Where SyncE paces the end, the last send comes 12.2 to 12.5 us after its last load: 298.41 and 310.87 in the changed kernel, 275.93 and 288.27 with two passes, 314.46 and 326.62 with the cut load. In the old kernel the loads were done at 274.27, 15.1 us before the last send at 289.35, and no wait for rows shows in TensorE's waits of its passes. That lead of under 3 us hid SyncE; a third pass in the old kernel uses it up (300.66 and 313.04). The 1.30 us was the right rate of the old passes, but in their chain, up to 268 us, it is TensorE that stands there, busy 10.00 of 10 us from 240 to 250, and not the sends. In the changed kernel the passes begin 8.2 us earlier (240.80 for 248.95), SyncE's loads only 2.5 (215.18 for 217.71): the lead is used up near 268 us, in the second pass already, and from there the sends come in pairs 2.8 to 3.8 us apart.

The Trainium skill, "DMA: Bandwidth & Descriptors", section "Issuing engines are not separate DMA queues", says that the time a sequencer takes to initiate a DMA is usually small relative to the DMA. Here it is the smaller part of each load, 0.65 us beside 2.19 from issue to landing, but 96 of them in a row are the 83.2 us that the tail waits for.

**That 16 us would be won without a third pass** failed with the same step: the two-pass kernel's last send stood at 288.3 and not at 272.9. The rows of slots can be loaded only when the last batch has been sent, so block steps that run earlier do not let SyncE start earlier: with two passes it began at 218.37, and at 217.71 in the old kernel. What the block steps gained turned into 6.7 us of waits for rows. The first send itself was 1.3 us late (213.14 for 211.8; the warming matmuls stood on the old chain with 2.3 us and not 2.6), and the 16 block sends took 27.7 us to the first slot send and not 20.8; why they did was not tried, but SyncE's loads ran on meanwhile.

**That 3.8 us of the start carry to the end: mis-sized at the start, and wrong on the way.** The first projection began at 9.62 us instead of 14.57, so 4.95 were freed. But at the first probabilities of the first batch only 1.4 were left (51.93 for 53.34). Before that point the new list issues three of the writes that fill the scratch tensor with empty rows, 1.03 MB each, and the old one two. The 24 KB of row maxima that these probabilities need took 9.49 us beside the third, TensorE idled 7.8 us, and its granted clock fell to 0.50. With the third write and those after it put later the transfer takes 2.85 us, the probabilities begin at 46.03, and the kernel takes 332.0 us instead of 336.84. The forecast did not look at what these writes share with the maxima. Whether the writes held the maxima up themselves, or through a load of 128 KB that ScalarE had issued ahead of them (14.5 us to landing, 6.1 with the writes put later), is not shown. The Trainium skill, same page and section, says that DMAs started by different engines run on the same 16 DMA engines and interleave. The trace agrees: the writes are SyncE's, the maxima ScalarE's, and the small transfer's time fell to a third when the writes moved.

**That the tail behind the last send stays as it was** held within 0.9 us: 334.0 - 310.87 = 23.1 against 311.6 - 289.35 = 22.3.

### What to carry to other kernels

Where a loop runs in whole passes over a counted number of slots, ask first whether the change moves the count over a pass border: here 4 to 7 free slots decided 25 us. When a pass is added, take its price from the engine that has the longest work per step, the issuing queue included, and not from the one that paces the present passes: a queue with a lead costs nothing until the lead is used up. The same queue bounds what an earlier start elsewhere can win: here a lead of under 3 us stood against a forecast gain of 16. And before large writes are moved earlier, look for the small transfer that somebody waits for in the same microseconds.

═══

## [ACTIVITY]
Your task for the entries above: copy exactly the span starting with the line with "tail waits for." and going on through the line with "ran on meanwhile.", both lines included, and nothing else.

## [EXERCISE ANSWER]
The Trainium skill, "DMA: Bandwidth & Descriptors", section "Issuing engines are not separate DMA queues", says that the time a sequencer takes to initiate a DMA is usually small relative to the DMA. Here it is the smaller part of each load, 0.65 us beside 2.19 from issue to landing, but 96 of them in a row are the 83.2 us that the tail waits for.

**That 16 us would be won without a third pass** failed with the same step: the two-pass kernel's last send stood at 288.3 and not at 272.9. The rows of slots can be loaded only when the last batch has been sent, so block steps that run earlier do not let SyncE start earlier: with two passes it began at 218.37, and at 217.71 in the old kernel. What the block steps gained turned into 6.7 us of waits for rows. The first send itself was 1.3 us late (213.14 for 211.8; the warming matmuls stood on the old chain with 2.3 us and not 2.6), and the 16 block sends took 27.7 us to the first slot send and not 20.8; why they did was not tried, but SyncE's loads ran on meanwhile.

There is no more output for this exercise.